The sounds were consistent enough that machine learning models could identify what was wrong with a plant based solely on the sounds it made, distinguishing between drought stress and physical injury with meaningful accuracy. These sounds also traveled through the air in greenhouse conditions, not just in sealed chambers. Whether other plants or animals actually “hear” and respond to these sounds in nature is still an open question, but the discovery adds yet another channel to the growing list of ways plants interact with their environment.
Root Conversations
Plant roots are constantly secreting chemicals into the soil, and these exudates do far more than just feed nearby microbes. They carry information. Root-secreted signaling chemicals including ethylene, strigolactones, and jasmonic acid convey information about local conditions to neighboring plants. These signals appear to be widespread across the plant kingdom rather than limited to a few species.

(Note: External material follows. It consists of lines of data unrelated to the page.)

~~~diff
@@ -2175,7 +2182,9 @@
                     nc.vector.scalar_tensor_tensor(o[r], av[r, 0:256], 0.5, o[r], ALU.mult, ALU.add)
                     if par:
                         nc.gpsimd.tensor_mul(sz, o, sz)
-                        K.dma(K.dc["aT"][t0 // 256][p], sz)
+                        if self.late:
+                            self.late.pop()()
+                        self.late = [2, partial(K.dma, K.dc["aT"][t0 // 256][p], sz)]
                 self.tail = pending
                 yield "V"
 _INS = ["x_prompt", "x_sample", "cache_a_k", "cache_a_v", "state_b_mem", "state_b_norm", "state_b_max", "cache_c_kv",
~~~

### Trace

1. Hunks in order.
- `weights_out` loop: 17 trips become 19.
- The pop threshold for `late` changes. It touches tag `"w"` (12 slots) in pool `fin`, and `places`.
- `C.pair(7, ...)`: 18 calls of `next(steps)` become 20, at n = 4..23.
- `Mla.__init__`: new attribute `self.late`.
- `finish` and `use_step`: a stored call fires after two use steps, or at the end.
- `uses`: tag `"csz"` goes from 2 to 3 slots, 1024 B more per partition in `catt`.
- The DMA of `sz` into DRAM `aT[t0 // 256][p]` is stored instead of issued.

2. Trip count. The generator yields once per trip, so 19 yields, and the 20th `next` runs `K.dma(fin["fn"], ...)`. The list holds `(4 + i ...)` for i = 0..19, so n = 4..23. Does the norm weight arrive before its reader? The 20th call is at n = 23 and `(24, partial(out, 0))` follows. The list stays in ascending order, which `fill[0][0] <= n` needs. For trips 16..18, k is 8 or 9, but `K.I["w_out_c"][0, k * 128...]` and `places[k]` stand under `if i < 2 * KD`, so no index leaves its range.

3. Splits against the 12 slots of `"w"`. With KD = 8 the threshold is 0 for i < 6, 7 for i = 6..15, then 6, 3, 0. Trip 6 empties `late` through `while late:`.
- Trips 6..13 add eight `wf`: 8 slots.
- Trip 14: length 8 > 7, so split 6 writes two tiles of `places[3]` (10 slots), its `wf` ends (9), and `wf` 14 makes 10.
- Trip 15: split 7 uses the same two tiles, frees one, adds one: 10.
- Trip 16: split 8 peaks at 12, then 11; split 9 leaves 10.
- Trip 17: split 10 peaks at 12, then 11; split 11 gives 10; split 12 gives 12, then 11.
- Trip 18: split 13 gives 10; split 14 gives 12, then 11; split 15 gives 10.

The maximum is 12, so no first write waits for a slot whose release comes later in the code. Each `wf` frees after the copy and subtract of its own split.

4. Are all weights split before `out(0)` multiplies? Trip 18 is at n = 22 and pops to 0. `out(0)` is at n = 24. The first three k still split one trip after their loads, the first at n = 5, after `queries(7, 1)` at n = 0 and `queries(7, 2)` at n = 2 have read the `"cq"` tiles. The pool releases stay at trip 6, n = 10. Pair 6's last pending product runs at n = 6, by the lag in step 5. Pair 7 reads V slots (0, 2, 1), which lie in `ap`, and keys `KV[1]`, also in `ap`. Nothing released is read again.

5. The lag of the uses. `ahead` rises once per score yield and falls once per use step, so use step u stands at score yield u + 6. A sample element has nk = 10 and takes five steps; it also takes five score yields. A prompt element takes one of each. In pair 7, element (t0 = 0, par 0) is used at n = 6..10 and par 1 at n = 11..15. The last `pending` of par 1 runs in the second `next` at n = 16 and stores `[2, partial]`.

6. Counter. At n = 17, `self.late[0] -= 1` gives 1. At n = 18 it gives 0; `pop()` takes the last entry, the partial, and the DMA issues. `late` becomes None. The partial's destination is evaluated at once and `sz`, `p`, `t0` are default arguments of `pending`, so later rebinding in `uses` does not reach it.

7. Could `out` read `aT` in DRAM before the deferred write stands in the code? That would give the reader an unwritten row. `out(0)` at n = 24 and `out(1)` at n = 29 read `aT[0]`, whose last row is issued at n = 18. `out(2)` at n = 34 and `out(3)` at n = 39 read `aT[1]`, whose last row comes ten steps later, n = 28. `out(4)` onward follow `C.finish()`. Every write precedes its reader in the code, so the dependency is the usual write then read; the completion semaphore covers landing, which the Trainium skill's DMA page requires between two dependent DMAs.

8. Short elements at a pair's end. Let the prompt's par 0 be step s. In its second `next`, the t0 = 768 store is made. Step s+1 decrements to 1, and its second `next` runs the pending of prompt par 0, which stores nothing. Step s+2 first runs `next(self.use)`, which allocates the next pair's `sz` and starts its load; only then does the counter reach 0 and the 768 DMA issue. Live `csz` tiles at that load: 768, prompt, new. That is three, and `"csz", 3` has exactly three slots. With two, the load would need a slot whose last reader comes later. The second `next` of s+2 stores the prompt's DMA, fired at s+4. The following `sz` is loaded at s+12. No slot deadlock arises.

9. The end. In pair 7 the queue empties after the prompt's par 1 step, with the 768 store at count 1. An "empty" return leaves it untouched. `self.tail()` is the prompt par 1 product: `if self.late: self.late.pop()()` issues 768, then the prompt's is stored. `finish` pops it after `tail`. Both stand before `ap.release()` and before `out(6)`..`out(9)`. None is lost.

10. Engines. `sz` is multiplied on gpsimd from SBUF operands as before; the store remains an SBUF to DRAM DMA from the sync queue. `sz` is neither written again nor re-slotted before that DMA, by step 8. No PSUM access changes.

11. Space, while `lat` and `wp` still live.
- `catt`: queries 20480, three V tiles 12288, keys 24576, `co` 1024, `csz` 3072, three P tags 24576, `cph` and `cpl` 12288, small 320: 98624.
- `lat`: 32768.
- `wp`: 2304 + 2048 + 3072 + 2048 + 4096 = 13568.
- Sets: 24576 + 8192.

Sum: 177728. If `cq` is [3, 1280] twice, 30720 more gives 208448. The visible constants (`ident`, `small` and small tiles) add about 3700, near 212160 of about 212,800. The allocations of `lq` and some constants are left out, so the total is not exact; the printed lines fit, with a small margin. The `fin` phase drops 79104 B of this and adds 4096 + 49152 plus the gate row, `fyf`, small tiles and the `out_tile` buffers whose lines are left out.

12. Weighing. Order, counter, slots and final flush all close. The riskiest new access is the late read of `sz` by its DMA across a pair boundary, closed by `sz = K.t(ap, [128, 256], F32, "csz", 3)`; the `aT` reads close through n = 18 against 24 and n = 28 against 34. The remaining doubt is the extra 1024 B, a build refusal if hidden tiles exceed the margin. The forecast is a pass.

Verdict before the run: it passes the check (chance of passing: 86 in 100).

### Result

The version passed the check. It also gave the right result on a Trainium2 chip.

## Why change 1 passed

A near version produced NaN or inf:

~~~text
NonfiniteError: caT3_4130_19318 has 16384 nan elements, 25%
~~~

One of the more striking capabilities is kin recognition. Some plants can distinguish between the roots of related individuals and unrelated strangers based on chemical cues in root exudates, and they alter their growth patterns accordingly, competing less aggressively with relatives. Root signals also influence flowering timing and crop productivity in mixed plantings, making them relevant not just to ecology but to agriculture.
Is It Really “Talking”?
This is where scientists draw careful lines. The exchange of chemical signals between plants is real, well-documented, and ecologically important. But some researchers have pushed the language further, describing plant behavior as evidence of cognition, intelligence, or even consciousness. The mainstream scientific view is more restrained: signaling between organisms is a widespread phenomenon in biology, found even in bacterial colonies. Plants detect external stimuli through receptors, including molecules emitted by other organisms, and respond in ways shaped by natural selection. None of this requires awareness or intentional communication.
The electrical signals in plants, while functionally useful, differ substantially from animal nervous systems. Plant phloem transmits signals that are not equivalent to neural transmission, and the field of plant electrophysiology is still far less understood than its animal counterpart. Calling it “talking” makes for a good headline, but what plants actually do is something arguably more interesting: they’ve evolved an elaborate, multi-channel system of chemical, electrical, and possibly acoustic signaling that coordinates defense, shares resources, and shapes entire ecosystems, all without a single neuron.